▶ WORK INSTRUCTION
Look through the data below. Show each line where the string "tables" occurs.

[Items from a data source]
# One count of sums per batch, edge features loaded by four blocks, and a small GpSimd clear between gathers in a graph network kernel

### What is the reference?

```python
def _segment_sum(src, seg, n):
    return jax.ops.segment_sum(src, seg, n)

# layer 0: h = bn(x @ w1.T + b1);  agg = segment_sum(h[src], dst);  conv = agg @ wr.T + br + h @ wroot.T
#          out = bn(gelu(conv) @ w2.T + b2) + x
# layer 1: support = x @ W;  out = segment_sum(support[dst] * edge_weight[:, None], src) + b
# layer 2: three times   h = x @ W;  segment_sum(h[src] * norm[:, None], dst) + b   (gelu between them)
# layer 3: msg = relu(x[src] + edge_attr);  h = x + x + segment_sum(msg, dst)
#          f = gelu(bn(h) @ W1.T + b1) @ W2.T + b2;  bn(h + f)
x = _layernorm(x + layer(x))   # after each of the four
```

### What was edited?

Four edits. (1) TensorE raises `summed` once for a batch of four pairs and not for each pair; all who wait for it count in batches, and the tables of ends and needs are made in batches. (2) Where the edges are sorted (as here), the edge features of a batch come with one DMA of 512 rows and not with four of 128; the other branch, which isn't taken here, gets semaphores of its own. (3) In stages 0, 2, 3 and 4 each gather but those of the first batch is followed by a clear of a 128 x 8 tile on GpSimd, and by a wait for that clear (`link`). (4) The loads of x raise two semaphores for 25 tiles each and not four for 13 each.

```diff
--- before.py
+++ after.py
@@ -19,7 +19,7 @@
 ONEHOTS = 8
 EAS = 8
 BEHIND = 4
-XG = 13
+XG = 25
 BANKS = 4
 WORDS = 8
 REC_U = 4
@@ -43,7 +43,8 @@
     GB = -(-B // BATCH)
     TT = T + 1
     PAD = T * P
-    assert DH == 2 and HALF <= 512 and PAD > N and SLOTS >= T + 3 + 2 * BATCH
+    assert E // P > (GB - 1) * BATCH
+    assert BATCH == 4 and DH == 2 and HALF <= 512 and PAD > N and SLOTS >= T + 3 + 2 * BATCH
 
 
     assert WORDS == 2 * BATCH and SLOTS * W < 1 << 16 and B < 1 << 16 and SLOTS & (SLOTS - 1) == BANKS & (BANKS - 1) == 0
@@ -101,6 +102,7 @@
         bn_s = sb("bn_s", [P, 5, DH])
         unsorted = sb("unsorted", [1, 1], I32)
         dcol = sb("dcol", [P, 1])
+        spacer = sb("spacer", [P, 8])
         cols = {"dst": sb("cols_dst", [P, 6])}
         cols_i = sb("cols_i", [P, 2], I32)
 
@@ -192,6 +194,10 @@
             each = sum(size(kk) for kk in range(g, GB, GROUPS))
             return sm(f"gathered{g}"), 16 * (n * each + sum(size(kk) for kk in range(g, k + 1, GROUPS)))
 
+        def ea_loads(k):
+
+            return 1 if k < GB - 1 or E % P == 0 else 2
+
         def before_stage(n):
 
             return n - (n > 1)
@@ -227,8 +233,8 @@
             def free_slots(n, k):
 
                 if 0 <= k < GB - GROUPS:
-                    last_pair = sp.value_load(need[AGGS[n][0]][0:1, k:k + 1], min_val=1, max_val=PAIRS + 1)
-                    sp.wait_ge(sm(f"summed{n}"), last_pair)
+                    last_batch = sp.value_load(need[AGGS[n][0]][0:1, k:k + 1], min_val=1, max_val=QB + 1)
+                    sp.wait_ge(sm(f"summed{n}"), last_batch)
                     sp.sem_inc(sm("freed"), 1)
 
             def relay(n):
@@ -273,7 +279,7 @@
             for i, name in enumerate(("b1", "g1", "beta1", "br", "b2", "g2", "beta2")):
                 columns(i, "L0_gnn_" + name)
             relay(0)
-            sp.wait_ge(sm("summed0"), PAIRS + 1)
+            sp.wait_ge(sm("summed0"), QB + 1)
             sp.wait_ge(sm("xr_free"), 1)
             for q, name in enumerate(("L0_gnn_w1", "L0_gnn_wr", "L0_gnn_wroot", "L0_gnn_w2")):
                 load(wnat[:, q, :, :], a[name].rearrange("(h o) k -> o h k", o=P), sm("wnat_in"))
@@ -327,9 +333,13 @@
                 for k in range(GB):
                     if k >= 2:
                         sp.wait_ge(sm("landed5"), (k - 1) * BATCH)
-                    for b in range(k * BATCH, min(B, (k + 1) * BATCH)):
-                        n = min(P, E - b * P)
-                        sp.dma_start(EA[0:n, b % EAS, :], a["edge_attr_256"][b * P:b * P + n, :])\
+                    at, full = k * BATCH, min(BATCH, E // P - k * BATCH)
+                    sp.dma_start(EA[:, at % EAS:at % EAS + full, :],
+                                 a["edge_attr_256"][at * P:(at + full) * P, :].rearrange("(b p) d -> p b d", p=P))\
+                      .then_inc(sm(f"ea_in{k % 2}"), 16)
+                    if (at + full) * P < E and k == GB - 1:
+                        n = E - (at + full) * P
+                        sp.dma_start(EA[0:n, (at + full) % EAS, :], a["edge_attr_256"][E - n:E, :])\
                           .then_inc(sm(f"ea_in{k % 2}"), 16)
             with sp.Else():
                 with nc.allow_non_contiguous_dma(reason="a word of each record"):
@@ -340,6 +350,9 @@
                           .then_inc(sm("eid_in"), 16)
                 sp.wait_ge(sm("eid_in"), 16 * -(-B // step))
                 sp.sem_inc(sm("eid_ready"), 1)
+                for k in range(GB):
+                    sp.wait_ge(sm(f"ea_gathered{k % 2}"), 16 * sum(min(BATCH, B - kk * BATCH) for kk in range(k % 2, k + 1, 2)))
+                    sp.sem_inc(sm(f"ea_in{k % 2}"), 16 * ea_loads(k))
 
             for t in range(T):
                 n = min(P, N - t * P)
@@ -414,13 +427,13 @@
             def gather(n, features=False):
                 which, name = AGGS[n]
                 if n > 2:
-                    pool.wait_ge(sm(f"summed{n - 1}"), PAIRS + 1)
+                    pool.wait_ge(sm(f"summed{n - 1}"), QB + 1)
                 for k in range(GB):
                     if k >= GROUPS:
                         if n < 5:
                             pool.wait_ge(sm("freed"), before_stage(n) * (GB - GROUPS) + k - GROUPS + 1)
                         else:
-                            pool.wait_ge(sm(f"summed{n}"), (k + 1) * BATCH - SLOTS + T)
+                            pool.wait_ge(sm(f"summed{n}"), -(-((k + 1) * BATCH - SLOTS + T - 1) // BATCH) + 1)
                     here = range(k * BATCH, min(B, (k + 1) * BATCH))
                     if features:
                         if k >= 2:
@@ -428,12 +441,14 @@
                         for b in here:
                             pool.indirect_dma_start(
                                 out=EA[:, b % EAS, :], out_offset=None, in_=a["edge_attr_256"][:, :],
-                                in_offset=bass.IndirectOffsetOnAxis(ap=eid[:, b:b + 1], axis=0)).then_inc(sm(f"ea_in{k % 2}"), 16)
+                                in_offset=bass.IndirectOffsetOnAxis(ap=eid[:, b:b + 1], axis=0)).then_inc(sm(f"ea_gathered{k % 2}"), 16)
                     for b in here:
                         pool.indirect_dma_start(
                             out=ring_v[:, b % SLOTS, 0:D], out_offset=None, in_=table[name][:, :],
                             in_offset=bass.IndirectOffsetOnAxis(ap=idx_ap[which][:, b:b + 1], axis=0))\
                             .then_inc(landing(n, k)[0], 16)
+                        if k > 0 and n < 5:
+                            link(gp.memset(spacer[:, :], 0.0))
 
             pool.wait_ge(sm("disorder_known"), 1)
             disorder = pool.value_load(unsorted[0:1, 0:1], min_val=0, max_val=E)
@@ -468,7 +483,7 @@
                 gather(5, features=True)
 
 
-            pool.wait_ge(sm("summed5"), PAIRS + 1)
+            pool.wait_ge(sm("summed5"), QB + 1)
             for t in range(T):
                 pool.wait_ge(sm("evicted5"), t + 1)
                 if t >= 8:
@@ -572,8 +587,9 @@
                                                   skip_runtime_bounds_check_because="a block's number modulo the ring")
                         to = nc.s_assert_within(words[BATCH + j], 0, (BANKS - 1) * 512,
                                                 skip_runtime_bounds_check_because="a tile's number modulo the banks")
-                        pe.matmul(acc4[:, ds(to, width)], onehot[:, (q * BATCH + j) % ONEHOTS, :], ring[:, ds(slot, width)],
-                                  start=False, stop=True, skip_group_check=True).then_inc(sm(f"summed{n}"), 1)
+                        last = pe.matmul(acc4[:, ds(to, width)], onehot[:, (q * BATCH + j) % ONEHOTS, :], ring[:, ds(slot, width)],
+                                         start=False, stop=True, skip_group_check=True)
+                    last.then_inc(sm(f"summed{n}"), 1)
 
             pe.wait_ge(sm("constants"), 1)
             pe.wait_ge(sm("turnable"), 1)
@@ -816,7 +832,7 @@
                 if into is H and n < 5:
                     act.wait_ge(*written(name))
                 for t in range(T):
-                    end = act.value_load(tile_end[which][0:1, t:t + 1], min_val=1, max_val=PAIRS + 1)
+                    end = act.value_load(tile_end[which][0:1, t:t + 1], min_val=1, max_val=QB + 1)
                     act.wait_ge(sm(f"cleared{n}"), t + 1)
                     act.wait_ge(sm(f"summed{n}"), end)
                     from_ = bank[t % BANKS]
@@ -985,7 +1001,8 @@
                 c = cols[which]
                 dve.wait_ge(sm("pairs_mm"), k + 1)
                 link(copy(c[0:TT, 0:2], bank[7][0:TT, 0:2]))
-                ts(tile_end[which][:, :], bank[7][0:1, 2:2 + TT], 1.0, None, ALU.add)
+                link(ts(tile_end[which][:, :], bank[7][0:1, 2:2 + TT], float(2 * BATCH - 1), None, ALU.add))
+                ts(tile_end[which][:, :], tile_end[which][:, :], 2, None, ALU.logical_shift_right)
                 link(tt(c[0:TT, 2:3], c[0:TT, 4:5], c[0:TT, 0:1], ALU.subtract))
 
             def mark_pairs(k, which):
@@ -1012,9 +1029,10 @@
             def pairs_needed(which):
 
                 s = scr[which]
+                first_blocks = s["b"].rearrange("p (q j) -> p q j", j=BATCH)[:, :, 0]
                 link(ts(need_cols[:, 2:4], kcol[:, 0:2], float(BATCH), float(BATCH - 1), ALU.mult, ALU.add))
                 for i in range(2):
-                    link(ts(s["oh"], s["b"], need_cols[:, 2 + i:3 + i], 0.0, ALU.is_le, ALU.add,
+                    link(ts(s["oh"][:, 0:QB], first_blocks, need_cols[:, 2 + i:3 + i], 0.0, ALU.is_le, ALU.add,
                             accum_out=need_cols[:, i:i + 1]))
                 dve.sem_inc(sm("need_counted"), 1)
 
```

* * *

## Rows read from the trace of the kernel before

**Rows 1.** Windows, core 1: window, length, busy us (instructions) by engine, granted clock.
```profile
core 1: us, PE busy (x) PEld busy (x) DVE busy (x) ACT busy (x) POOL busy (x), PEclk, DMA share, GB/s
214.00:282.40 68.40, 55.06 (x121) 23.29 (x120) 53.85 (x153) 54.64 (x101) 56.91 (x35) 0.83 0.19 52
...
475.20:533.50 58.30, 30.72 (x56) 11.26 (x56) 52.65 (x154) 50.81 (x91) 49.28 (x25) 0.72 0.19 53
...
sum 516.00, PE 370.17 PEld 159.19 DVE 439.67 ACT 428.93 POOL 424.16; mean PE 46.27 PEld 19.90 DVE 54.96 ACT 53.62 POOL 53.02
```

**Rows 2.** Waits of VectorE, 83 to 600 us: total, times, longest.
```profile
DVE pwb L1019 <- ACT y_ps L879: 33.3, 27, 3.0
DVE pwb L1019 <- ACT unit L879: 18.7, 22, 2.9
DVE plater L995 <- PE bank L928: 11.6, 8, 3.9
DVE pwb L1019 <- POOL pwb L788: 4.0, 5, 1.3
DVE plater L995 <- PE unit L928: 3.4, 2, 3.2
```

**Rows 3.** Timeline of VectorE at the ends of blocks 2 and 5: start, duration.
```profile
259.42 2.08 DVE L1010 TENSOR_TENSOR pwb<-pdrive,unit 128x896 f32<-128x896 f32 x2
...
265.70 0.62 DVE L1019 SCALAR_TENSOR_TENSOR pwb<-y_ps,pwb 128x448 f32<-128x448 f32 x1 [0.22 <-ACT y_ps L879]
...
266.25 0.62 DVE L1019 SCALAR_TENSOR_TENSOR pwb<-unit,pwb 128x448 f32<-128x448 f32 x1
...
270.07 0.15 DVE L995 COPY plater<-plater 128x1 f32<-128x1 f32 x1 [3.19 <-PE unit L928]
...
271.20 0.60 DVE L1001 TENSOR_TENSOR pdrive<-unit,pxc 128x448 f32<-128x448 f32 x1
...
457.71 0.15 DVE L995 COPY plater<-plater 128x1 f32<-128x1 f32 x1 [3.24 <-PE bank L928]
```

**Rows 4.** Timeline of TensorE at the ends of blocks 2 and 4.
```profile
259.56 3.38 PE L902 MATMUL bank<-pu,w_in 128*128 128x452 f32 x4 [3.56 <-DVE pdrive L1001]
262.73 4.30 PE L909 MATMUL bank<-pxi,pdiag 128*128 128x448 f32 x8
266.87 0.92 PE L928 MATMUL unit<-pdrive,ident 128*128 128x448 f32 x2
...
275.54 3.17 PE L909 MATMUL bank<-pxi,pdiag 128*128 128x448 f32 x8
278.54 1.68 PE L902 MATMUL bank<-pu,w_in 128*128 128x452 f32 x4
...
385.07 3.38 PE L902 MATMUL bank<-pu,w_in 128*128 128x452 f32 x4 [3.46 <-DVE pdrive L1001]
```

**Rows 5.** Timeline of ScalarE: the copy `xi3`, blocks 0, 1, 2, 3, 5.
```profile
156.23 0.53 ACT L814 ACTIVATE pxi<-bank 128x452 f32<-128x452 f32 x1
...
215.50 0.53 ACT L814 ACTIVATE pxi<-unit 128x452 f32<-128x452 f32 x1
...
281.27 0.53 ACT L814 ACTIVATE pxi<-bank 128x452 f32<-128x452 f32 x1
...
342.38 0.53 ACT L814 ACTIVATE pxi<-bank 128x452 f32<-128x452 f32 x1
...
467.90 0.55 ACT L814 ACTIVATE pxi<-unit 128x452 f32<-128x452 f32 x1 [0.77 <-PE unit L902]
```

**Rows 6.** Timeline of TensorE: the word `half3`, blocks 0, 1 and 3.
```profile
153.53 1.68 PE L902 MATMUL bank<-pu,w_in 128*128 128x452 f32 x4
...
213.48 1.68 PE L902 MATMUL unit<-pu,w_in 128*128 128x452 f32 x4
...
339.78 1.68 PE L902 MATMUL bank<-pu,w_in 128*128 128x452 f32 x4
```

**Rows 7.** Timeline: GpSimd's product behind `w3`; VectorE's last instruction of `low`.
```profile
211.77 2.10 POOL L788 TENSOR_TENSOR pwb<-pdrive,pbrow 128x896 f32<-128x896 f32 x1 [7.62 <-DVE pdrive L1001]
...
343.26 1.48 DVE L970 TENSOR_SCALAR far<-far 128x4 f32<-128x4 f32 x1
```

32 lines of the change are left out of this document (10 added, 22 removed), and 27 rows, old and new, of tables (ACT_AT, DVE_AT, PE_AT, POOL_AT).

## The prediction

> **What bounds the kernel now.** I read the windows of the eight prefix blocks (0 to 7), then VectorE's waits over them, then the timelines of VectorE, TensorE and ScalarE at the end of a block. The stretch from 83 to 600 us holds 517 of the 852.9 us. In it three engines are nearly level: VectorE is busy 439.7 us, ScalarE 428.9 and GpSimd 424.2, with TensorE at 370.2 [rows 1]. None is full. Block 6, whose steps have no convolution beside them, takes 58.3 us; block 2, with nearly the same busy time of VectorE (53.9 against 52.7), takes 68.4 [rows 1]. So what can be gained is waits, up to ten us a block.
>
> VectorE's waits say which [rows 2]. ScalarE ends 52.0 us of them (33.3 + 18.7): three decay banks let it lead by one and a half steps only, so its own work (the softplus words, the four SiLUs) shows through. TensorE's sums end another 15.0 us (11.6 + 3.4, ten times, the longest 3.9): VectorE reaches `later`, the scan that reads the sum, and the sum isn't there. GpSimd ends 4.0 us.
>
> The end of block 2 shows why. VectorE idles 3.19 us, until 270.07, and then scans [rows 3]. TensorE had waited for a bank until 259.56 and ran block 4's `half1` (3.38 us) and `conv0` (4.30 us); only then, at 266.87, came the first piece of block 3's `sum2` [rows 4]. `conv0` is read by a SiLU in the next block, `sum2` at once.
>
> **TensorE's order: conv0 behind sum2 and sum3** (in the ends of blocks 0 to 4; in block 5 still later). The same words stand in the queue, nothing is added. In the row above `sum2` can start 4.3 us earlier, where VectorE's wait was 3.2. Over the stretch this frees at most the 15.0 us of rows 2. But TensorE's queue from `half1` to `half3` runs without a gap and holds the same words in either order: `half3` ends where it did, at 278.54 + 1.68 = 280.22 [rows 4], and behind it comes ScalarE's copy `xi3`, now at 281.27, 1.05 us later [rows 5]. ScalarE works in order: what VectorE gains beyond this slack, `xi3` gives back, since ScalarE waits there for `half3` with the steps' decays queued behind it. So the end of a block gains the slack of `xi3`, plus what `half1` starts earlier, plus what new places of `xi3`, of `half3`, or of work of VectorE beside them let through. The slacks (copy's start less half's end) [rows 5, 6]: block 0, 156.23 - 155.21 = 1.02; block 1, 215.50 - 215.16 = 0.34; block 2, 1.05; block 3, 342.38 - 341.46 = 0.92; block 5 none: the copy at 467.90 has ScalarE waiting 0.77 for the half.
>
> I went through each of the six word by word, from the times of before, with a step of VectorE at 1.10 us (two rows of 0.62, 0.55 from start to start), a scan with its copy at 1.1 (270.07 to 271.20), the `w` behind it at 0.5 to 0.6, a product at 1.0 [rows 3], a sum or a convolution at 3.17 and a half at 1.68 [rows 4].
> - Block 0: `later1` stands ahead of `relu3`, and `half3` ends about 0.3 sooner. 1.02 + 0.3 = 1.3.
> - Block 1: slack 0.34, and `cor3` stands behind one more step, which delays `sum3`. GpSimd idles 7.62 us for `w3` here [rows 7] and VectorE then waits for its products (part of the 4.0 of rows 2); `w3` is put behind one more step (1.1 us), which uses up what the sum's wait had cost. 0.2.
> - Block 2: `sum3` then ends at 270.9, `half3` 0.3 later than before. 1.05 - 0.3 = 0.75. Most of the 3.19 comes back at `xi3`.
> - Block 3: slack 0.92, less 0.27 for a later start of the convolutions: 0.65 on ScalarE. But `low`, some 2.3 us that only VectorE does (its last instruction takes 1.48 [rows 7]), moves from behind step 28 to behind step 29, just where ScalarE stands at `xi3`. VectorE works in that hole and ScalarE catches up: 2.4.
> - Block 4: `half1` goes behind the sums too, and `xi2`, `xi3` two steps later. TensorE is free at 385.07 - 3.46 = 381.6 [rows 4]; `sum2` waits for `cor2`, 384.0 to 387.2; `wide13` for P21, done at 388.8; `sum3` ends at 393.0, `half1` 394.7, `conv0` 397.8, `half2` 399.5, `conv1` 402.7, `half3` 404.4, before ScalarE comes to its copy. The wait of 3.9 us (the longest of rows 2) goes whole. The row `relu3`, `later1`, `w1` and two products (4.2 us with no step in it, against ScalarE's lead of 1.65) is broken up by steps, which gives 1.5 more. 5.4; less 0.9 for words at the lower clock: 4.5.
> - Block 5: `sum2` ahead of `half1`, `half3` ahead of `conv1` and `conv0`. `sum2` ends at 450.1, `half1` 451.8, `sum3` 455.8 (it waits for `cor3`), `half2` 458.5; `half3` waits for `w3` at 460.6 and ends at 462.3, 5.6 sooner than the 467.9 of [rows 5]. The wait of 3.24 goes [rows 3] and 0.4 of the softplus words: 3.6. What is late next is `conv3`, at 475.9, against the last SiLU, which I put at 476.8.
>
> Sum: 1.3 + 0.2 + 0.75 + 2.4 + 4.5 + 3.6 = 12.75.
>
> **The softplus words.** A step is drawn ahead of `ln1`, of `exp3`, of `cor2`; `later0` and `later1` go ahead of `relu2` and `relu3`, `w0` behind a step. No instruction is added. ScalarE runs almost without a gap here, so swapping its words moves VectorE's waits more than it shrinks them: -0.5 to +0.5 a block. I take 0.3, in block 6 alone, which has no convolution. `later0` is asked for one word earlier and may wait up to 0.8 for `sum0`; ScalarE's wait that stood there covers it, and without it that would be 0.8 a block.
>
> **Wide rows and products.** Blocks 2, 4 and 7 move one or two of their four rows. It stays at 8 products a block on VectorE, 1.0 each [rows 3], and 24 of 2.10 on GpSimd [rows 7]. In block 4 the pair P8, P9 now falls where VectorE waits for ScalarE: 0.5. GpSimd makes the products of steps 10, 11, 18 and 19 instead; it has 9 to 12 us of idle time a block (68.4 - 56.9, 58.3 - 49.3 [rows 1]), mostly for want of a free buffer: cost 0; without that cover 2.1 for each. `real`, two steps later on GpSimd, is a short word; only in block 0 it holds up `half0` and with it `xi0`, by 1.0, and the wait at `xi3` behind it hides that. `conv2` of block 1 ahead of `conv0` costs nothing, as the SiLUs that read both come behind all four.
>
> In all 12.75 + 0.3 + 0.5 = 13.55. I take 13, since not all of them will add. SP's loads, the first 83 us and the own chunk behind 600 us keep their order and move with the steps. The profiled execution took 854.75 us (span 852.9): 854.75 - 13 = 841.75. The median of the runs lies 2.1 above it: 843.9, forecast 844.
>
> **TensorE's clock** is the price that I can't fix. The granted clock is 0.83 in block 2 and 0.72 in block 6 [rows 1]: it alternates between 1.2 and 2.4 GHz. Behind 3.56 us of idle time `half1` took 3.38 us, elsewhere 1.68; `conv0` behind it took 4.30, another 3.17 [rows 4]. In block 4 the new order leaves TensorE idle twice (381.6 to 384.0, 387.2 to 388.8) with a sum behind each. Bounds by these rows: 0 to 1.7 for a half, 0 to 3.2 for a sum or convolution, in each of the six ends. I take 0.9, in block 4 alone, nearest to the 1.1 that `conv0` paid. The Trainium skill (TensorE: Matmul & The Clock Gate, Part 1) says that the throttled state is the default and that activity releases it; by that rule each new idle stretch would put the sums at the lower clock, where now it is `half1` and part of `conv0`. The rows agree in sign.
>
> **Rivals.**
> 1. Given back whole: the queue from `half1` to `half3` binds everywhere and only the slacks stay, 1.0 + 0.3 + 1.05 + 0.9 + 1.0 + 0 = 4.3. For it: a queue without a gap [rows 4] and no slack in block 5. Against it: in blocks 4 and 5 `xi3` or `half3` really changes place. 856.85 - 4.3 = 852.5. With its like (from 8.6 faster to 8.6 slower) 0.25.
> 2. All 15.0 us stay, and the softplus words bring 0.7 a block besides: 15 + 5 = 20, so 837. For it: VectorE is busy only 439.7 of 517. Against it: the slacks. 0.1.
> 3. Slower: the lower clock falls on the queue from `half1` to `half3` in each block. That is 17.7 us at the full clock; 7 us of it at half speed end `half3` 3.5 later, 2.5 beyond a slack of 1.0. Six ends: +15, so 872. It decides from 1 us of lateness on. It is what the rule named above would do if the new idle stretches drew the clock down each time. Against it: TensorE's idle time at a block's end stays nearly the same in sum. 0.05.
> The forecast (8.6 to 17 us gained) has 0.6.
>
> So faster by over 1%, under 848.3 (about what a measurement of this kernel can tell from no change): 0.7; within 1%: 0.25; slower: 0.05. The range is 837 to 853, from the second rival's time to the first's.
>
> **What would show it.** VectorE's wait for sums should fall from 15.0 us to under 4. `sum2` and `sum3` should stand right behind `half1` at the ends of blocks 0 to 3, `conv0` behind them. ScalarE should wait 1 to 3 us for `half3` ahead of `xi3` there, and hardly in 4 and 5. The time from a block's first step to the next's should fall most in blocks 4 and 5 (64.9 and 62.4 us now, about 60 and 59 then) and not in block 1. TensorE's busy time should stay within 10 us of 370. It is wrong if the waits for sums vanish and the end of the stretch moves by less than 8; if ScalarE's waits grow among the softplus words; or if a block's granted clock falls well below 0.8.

▶ RESULT OF THIS EXERCISE
Four edits. (1) TensorE raises `summed` once for a batch of four pairs and not for each pair; all who wait for it count in batches, and the tables of ends and needs are made in batches. (2) Where the edges are sorted (as here), the edge features of a batch come with one DMA of 512 rows and not with four of 128; the other branch, which isn't taken here, gets semaphores of its own. (3) In stages 0, 2, 3 and 4 each gather but those of the first batch is followed by a clear of a 128 x 8 tile on GpSimd, and by a wait for that clear (`link`). (4) The loads of x raise two semaphores for 25 tiles each and not four for 13 each.
32 lines of the change are left out of this document (10 added, 22 removed), and 27 rows, old and new, of tables (ACT_AT, DVE_AT, PE_AT, POOL_AT).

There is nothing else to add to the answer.